An HTree is a specialized tree data structure for directory indexing, similar to a B-tree. They are constant depth of either one or two levels, have a high fanout factor, use a hash of the filename, and do not require balancing. The HTree algorithm is distinguished from standard B-tree methods by its treatment of hash collisions, which may overflow across multiple leaf and index blocks. HTree indexes are used in the ext3 and ext4 Linux filesystems, and were incorporated into the Linux kernel around 2.5.40. HTree indexing improved the scalability of Linux ext2 based filesystems from a practical limit of a few thousand files, into the range of tens of millions of files per directory.
The HTree index data structure and algorithm were developed by Daniel Phillips in 2000 and implemented for the ext2 filesystem in February 2001. A port to the ext3 filesystem by Christopher Li and Andrew Morton in 2002 during the 2.5 kernel series added journal based crash consistency.

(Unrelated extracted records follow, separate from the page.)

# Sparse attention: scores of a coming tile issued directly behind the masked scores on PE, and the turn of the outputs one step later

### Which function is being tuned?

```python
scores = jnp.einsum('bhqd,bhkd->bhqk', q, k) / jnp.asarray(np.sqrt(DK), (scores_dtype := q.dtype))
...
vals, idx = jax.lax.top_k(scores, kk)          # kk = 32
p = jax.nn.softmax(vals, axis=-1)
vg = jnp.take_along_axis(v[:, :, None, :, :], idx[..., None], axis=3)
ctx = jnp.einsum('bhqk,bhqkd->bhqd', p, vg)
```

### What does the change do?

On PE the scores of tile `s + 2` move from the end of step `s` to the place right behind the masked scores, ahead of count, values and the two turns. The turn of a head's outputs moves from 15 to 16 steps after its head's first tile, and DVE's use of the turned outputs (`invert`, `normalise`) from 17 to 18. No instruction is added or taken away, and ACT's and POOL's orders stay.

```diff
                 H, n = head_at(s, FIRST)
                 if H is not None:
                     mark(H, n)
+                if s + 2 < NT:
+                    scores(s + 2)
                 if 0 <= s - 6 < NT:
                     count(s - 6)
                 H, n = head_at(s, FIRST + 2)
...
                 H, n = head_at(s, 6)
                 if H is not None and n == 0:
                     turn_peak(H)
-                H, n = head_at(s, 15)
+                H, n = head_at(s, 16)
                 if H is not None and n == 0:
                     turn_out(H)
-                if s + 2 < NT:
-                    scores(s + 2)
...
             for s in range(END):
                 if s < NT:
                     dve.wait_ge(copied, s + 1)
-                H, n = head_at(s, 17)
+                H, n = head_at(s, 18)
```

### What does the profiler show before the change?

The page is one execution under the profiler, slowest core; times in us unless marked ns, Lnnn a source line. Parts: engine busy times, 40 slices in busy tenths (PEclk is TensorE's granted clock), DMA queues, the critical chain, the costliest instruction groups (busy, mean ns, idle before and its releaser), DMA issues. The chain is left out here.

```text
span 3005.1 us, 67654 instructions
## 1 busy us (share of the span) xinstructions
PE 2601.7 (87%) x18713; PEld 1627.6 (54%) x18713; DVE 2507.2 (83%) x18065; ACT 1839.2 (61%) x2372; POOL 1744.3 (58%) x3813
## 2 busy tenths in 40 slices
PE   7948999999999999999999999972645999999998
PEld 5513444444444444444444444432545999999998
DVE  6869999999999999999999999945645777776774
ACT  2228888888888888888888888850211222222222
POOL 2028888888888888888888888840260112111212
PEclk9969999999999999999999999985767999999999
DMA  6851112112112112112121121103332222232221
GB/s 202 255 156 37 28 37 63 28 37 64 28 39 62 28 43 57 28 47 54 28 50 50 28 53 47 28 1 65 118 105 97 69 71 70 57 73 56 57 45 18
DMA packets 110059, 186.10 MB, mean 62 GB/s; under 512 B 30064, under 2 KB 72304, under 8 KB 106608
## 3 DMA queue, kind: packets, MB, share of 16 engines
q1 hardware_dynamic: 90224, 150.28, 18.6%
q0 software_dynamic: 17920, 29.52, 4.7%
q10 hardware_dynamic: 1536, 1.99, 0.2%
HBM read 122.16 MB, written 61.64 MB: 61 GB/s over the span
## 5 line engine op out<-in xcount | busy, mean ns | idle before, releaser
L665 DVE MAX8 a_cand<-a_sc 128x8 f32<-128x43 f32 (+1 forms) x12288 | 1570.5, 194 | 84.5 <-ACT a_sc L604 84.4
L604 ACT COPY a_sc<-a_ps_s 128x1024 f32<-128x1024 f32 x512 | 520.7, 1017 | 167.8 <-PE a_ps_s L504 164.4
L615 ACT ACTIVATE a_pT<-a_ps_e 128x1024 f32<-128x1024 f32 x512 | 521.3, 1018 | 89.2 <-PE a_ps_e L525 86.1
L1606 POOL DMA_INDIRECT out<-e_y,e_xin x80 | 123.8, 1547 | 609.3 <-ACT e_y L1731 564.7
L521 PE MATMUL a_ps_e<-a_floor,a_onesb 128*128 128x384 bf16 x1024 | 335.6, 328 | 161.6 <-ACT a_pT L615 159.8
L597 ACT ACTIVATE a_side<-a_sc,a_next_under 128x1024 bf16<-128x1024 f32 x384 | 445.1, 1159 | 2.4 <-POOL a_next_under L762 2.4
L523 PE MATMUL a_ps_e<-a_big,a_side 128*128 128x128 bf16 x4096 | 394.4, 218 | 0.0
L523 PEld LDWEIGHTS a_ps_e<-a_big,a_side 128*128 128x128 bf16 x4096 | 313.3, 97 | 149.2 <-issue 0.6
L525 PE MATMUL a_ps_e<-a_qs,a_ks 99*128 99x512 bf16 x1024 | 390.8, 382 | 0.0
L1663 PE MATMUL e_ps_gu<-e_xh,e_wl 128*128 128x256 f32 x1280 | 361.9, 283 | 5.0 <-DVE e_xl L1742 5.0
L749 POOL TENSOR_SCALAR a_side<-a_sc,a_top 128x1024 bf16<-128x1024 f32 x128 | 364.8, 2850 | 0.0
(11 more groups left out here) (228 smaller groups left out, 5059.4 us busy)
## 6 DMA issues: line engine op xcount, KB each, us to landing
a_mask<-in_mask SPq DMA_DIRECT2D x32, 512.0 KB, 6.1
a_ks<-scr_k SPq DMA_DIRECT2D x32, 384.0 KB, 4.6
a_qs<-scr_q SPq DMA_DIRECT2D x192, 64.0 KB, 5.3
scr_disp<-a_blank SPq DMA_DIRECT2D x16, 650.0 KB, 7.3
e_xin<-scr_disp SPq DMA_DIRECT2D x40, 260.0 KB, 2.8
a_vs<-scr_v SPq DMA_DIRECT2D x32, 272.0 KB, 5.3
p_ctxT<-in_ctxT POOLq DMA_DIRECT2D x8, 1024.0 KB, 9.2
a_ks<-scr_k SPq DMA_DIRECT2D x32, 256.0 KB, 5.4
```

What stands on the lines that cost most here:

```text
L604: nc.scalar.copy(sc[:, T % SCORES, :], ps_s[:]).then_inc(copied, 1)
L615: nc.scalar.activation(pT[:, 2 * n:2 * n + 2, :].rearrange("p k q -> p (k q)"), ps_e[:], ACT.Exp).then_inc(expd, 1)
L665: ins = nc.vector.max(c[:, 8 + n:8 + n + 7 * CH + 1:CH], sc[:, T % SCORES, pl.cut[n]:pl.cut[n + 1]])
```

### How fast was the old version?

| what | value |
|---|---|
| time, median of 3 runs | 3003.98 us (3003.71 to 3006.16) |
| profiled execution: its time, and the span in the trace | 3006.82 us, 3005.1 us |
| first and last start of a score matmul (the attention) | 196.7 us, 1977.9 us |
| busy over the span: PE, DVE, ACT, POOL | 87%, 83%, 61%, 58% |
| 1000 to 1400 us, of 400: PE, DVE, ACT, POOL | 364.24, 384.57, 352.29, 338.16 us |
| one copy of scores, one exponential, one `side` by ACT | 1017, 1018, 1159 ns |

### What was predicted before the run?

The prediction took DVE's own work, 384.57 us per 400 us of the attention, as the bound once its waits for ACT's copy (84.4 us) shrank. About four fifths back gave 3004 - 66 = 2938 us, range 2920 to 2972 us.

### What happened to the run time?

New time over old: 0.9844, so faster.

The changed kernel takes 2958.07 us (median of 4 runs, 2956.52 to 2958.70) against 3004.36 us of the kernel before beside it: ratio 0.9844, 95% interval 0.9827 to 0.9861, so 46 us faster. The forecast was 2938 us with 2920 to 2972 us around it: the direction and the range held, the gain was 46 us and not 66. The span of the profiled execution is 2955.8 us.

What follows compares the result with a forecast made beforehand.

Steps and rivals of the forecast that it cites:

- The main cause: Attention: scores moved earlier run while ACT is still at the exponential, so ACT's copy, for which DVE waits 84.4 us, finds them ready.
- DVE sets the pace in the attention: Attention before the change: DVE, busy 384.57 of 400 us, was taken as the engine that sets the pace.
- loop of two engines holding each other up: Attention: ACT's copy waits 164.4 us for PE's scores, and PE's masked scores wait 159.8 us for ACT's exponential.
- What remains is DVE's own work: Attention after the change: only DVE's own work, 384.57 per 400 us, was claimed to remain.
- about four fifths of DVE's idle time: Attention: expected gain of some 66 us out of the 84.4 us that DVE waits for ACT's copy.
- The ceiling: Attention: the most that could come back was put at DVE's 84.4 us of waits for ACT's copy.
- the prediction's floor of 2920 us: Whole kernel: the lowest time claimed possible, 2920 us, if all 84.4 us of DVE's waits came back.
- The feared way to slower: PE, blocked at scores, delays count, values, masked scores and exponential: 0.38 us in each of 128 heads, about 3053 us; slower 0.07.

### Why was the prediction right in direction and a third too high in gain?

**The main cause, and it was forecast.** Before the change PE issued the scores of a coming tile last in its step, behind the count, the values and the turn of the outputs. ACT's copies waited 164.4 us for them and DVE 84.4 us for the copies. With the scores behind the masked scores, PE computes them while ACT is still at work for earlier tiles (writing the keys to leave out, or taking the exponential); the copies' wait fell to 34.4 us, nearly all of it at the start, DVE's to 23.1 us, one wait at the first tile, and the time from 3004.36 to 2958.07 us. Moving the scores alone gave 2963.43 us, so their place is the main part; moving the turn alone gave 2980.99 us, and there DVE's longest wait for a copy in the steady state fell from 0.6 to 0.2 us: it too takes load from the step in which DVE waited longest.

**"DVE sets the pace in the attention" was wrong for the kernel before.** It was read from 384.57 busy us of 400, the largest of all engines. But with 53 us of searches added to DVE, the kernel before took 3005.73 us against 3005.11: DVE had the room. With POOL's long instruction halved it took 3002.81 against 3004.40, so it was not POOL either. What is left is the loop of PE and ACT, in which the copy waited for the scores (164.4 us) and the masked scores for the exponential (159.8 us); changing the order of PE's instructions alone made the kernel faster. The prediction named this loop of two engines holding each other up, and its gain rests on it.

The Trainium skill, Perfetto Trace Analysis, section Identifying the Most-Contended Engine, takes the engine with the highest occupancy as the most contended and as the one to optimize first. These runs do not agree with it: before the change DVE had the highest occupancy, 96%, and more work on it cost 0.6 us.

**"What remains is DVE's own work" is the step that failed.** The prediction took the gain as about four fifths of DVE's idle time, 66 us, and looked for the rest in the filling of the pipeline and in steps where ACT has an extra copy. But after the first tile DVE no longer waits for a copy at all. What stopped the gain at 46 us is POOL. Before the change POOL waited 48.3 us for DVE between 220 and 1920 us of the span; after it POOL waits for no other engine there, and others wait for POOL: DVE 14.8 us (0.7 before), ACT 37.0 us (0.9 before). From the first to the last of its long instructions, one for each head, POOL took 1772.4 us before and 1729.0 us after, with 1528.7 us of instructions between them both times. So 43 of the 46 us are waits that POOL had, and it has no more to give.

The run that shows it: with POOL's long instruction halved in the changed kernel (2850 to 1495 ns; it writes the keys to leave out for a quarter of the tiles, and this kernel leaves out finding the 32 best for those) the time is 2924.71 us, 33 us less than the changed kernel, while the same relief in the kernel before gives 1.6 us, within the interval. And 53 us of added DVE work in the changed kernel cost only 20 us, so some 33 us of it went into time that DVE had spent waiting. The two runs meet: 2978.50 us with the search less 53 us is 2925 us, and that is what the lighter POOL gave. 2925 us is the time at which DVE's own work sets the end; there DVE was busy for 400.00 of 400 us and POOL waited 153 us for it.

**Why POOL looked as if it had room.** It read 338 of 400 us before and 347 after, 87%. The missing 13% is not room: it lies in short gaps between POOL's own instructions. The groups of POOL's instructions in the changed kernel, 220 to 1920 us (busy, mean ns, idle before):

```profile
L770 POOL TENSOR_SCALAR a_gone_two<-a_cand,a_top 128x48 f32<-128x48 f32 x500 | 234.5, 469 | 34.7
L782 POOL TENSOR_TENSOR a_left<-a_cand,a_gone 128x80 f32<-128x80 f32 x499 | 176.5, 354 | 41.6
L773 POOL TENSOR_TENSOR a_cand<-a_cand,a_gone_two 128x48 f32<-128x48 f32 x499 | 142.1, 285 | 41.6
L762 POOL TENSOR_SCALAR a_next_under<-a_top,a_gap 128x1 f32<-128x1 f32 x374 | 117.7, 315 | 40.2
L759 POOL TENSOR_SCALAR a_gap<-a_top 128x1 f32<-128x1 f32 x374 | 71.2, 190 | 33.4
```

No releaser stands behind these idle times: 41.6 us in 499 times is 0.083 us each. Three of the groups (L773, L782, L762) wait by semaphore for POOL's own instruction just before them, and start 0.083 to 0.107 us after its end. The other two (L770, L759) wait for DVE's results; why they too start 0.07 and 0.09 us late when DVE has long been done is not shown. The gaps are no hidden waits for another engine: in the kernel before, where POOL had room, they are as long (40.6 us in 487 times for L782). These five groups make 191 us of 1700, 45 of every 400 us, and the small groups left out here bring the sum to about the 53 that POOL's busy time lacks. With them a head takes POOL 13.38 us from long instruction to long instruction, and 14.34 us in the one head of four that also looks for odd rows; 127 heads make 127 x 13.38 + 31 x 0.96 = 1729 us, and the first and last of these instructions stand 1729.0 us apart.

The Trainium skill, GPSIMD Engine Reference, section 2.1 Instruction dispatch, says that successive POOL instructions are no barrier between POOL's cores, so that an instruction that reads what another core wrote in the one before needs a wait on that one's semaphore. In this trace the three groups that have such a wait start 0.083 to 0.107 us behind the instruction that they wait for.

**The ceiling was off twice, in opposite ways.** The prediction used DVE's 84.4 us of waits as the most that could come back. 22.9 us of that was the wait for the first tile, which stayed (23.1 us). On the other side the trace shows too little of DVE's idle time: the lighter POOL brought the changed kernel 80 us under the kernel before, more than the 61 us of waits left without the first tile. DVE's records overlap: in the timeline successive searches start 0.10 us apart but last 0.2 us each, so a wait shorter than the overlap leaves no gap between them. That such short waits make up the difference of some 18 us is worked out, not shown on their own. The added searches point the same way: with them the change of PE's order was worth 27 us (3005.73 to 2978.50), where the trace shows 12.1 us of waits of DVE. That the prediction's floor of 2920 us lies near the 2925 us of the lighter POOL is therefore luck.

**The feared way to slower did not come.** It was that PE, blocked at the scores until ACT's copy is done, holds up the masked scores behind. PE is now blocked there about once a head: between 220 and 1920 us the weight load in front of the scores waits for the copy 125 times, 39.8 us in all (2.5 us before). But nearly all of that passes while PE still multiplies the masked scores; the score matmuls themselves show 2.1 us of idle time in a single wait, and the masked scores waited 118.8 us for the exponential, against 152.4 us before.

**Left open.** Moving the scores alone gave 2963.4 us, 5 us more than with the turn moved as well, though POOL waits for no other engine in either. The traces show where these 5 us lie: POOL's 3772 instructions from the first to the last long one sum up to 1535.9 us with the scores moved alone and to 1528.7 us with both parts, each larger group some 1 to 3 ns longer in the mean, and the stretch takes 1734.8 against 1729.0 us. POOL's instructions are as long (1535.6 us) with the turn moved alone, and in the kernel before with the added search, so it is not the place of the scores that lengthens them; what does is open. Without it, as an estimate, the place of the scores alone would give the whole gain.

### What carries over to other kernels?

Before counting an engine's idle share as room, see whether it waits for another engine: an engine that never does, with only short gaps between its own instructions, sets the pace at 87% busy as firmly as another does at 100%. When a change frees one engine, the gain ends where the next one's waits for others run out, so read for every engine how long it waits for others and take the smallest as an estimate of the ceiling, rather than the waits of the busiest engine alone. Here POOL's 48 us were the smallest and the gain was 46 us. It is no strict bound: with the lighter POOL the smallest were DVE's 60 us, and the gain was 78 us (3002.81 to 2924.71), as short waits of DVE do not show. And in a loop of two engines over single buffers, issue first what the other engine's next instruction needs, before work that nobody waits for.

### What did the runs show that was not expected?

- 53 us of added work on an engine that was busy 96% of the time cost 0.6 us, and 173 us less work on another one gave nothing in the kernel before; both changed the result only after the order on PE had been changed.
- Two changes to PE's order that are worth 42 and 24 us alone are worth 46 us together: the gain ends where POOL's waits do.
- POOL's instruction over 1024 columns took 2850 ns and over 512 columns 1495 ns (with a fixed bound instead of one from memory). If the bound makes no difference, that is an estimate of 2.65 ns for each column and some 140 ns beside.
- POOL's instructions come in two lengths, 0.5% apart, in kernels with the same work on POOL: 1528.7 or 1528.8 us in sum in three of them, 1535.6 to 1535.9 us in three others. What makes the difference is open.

With minor improvements, HTree continues to be used in ext4 in the Linux 3.x.x kernel series.
- ext2 HTree indexes were originally developed for ext2 but the patch never made it to the official branch. The dir_index feature can be enabled when creating an ext2 filesystem, but the ext2 code won't act on it.
- ext3 HTree indexes are available in ext3 when the dir_index feature is enabled.

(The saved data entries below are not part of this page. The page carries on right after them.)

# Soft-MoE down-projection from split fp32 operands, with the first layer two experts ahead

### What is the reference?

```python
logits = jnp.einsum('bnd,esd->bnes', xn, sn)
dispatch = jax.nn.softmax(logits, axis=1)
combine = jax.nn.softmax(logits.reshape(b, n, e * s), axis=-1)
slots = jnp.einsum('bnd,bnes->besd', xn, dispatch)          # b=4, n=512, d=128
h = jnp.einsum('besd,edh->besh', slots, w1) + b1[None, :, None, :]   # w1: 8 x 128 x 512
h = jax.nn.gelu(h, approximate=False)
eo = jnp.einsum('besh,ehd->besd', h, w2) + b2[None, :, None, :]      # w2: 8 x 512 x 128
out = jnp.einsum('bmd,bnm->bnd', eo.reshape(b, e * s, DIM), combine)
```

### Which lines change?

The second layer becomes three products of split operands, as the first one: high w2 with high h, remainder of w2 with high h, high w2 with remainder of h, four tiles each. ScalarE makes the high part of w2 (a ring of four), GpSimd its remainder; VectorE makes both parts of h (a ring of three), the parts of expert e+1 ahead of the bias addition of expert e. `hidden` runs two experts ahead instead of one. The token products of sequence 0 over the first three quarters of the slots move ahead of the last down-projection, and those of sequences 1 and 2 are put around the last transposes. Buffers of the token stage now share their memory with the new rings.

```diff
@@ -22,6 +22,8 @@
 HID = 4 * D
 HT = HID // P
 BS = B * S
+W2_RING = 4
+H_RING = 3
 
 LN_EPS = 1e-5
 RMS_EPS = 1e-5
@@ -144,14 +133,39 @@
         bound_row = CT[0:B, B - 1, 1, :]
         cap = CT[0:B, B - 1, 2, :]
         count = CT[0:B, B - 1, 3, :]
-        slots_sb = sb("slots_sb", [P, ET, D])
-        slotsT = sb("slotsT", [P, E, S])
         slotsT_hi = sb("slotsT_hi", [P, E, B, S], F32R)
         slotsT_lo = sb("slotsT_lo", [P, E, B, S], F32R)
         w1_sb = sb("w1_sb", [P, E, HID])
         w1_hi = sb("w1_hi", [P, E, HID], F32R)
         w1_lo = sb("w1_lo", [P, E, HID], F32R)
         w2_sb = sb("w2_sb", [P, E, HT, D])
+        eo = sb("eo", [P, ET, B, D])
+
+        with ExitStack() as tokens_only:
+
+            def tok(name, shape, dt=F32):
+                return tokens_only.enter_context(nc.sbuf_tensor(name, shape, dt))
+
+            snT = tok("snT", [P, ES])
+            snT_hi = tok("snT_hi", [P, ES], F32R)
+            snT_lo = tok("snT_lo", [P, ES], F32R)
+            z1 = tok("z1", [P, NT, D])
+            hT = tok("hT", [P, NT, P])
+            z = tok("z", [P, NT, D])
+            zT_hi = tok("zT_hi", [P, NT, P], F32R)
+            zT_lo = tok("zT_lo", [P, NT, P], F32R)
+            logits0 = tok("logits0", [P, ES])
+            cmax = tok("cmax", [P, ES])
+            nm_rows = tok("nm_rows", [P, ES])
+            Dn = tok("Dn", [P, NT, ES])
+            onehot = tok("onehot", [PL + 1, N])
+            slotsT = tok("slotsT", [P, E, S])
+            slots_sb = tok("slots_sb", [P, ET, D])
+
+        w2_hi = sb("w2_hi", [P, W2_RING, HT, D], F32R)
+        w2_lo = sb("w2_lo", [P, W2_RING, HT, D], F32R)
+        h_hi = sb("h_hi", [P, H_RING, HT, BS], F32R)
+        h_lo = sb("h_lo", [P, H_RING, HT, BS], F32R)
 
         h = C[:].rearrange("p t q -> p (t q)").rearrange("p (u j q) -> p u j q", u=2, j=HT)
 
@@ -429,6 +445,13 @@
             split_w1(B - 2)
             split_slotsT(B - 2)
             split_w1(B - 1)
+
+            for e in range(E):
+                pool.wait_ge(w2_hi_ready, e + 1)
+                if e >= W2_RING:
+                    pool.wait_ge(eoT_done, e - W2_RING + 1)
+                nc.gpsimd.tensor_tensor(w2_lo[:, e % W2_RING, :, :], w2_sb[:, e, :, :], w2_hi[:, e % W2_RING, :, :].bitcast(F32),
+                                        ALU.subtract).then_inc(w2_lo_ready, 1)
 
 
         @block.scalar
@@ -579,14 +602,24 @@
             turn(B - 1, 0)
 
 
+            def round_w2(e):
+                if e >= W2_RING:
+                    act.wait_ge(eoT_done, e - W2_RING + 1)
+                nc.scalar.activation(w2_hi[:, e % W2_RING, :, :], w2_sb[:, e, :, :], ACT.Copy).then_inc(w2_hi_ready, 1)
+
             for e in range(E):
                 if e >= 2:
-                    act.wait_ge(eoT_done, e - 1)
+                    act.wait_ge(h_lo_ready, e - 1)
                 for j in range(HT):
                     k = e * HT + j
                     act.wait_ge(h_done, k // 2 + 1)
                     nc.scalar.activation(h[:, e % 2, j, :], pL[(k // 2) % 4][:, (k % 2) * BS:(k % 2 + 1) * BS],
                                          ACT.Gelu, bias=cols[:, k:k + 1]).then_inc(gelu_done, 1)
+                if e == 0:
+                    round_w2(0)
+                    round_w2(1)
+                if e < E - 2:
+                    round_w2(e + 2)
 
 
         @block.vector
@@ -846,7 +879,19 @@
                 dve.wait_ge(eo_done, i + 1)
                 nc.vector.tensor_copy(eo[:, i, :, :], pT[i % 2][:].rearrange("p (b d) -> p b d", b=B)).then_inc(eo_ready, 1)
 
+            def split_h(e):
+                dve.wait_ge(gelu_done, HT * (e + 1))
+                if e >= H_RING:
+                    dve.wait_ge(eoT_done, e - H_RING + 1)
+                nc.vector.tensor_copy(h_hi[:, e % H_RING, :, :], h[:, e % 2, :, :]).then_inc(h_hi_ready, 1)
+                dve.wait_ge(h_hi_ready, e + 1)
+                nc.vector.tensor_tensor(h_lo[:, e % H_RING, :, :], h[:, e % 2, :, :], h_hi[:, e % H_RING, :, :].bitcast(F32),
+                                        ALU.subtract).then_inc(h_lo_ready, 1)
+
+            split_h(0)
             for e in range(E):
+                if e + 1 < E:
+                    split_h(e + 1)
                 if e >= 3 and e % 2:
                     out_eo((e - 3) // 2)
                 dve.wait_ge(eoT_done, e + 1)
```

- ext4 HTree indexes are turned on by default in ext4. This feature is implemented in Linux kernel 2.6.23. HTree indexes is also used for file extents when a file needs more than the 4 extents stored in the inode. The large_dir feature of ext4 is implemented in Linux kernel 4.13.
PHTree (Physically stable HTree) is a derivation intended as a successor.[unreliable source?] It fixes all the known issues with HTree except for write multiplication. It is used in the Tux3 filesystem.